**Task goal**
Show all lines of the listing that contain the word "data".

**Record extracts**
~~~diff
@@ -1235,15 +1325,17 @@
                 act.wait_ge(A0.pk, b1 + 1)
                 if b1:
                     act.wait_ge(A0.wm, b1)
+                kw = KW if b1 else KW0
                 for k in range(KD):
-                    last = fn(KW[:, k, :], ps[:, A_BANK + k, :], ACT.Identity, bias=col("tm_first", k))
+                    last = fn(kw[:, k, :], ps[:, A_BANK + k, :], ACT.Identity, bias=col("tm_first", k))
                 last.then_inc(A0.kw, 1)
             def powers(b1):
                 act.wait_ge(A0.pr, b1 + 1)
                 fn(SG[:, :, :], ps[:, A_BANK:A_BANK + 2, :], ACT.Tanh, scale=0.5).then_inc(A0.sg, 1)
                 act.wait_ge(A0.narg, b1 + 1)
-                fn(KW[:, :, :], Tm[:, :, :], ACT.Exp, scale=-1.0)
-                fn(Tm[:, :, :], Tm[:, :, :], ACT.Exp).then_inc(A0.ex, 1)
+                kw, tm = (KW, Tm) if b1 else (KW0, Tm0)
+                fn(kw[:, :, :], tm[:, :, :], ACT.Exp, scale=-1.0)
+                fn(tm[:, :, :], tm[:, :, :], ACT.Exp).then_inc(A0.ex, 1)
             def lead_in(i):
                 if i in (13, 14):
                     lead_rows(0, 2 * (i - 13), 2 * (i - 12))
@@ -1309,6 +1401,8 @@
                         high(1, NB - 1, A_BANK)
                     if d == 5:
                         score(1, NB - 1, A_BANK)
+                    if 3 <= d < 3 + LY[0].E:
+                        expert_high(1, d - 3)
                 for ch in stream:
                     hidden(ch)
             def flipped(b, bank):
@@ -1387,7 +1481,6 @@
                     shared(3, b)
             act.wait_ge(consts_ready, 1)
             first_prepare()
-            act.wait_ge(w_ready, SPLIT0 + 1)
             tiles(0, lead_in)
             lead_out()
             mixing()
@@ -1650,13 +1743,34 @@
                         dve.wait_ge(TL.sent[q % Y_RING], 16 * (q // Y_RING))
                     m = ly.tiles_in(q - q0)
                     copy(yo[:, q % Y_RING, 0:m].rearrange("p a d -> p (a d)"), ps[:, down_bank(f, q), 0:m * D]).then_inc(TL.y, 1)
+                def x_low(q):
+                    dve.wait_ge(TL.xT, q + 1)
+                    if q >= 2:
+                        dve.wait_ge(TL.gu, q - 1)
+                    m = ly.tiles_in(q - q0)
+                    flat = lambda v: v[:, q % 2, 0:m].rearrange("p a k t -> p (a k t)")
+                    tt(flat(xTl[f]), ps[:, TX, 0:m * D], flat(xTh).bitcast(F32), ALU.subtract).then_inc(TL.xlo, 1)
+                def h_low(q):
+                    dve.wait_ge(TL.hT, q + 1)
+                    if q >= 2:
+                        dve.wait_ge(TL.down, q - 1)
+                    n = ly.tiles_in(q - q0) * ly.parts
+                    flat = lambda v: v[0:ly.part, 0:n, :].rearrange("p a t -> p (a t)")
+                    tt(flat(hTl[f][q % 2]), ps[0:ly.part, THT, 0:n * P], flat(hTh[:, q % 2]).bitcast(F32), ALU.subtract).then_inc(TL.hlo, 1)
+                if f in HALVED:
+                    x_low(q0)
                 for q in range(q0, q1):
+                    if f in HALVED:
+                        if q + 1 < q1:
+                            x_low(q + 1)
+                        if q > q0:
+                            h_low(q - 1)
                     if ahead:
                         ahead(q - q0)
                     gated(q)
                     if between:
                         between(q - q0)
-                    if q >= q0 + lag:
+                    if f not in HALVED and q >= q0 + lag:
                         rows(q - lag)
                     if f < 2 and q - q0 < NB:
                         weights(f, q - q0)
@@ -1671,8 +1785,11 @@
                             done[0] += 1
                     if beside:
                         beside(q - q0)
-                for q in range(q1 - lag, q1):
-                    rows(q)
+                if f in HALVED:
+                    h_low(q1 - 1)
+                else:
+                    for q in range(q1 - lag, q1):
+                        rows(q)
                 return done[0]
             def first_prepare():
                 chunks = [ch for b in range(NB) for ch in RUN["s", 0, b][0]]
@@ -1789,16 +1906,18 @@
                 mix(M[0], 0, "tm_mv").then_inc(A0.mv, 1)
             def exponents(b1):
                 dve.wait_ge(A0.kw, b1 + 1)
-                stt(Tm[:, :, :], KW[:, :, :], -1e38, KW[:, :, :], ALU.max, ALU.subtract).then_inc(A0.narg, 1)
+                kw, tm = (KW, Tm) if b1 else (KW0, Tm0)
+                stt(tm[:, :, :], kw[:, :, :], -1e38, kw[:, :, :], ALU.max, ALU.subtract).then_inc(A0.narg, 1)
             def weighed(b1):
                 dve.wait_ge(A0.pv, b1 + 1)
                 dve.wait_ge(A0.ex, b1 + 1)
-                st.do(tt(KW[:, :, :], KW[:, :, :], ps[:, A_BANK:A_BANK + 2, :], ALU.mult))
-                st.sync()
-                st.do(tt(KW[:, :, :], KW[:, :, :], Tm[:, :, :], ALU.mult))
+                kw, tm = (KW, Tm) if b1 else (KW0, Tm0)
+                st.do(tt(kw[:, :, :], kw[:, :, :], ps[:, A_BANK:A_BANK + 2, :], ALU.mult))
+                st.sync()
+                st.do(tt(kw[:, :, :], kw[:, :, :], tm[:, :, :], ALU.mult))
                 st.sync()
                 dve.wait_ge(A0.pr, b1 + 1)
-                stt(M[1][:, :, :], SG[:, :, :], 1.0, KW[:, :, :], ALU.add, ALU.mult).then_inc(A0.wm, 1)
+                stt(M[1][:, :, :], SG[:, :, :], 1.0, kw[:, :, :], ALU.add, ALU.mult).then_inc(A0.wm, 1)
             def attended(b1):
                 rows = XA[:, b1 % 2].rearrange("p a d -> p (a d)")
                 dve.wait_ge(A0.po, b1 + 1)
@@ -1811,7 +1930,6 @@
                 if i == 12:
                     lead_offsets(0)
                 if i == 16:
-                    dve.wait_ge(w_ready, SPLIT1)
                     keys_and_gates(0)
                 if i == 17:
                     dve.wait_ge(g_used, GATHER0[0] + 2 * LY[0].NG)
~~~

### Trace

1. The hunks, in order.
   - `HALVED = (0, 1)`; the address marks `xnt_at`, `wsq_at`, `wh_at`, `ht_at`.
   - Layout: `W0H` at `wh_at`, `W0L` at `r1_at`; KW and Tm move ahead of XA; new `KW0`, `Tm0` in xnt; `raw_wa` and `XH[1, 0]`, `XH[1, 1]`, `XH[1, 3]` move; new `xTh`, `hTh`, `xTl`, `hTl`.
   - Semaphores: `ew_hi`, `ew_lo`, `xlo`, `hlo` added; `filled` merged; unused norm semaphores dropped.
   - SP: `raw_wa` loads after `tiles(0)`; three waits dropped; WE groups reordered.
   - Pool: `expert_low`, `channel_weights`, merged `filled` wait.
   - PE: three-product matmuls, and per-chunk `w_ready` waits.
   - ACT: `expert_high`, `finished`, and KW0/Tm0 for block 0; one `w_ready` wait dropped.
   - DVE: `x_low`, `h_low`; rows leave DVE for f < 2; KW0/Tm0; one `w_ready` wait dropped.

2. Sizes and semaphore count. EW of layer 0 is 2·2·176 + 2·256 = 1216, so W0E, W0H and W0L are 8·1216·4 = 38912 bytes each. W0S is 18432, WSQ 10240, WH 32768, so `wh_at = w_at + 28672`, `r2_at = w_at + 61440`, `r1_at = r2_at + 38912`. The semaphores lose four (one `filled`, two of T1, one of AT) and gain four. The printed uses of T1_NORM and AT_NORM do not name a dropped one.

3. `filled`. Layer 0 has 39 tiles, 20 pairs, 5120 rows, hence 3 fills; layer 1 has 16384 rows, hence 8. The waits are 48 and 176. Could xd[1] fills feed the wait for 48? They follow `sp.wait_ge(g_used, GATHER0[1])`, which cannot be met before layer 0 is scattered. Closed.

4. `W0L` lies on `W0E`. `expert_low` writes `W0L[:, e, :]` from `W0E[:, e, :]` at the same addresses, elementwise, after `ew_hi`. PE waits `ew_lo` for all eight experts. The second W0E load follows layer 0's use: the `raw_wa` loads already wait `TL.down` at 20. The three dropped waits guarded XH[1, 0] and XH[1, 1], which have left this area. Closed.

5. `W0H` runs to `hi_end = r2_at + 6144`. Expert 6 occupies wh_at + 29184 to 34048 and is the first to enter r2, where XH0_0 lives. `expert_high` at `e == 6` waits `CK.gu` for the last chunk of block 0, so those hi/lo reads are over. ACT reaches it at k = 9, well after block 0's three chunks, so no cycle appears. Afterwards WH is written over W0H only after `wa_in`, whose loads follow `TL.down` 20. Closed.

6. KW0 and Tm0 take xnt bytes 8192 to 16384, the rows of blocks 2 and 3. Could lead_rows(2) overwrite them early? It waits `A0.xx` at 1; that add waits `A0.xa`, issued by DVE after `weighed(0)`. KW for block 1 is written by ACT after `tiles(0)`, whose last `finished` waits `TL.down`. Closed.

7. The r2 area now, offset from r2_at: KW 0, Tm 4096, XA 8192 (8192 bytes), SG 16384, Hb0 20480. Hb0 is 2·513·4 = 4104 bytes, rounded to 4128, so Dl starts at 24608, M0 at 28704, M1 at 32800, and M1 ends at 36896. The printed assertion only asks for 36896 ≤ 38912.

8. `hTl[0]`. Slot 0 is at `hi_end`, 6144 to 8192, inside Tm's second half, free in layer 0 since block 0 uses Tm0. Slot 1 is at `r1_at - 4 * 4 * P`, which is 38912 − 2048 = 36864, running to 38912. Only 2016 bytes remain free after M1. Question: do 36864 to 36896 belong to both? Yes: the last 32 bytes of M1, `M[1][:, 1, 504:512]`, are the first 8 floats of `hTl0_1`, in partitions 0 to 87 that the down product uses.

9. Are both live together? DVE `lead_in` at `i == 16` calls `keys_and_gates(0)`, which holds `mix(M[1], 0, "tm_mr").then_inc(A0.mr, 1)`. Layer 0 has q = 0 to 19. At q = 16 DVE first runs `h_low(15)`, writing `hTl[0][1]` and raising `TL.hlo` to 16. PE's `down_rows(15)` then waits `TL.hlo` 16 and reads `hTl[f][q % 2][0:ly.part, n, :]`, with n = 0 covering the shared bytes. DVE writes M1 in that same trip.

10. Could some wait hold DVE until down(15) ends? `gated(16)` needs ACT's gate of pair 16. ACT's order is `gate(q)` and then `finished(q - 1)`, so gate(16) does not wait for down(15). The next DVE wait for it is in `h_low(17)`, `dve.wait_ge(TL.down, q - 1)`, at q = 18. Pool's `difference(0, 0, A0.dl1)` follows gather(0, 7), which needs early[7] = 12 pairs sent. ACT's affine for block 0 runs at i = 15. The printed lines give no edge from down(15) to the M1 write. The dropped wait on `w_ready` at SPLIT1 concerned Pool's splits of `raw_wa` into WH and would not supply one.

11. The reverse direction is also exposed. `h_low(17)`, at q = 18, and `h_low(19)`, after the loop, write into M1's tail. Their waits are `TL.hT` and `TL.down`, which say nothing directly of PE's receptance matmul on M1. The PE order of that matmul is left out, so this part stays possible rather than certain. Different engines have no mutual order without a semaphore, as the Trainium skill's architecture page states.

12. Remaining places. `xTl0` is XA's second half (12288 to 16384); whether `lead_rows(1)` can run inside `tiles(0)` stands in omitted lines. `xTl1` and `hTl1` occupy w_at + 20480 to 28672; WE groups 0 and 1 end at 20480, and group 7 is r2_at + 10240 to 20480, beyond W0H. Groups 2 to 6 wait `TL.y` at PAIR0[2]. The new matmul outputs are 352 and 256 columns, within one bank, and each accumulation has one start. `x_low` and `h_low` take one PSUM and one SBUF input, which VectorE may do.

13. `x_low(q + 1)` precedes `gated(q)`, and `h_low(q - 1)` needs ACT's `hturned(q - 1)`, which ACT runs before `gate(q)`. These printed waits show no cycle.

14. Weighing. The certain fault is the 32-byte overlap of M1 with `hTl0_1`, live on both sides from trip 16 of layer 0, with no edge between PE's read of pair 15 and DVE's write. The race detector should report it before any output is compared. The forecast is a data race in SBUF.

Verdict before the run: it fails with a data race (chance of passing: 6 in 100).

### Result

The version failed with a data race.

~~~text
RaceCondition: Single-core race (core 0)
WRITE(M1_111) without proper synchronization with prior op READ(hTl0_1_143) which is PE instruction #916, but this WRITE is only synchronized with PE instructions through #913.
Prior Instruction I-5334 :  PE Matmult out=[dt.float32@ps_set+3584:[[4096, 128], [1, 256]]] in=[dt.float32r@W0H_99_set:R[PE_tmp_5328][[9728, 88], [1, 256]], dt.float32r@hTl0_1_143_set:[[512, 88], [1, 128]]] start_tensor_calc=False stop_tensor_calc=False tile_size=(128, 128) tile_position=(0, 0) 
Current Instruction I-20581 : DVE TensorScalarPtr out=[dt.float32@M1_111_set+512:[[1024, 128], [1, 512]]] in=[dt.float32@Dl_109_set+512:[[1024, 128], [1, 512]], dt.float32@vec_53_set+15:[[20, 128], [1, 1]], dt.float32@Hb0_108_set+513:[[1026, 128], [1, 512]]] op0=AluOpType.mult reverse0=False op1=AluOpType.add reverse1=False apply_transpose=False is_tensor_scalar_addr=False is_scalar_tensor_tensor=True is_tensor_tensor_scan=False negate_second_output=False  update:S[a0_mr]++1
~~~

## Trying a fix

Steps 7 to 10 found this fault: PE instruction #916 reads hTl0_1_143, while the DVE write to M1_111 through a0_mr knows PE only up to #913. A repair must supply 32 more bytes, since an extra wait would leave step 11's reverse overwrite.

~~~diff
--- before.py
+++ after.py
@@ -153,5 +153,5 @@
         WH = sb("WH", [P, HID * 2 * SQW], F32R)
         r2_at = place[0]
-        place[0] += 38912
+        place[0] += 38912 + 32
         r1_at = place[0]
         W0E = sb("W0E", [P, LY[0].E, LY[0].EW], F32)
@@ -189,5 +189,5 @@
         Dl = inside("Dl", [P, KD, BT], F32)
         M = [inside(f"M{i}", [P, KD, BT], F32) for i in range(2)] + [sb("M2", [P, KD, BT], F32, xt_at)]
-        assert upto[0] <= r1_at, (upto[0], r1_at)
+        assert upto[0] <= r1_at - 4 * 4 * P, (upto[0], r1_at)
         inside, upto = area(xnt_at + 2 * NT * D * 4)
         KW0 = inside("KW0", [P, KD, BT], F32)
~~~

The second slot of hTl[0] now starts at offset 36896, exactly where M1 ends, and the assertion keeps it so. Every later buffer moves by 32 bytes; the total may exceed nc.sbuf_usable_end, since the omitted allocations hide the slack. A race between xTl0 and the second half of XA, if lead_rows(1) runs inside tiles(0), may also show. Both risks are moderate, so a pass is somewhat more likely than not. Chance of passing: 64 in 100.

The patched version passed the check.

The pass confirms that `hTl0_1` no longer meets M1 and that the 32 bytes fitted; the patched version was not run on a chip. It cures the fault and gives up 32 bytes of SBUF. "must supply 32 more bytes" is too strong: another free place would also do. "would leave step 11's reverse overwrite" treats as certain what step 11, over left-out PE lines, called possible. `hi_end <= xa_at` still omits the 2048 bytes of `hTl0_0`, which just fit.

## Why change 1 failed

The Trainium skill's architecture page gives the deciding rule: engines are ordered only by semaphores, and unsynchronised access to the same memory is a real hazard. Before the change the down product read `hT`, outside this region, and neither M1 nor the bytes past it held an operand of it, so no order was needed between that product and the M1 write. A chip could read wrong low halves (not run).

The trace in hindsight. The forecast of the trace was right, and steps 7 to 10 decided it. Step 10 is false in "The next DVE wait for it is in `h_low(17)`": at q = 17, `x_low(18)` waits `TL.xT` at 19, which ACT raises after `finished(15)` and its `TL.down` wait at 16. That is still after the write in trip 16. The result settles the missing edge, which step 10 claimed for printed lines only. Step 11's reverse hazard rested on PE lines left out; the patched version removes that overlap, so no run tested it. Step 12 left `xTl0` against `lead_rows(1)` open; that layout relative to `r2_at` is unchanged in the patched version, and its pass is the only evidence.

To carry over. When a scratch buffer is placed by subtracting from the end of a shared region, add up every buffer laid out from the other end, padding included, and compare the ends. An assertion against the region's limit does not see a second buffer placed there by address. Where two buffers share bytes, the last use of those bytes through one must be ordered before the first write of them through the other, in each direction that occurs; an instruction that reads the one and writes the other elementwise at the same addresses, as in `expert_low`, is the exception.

**Answer area**
14. Weighing. The certain fault is the 32-byte overlap of M1 with `hTl0_1`, live on both sides from trip 16 of layer 0, with no edge between PE's read of pair 15 and DVE's write. The race detector should report it before any output is compared. The forecast is a data race in SBUF.
Verdict before the run: it fails with a data race (chance of passing: 6 in 100).
The version failed with a data race.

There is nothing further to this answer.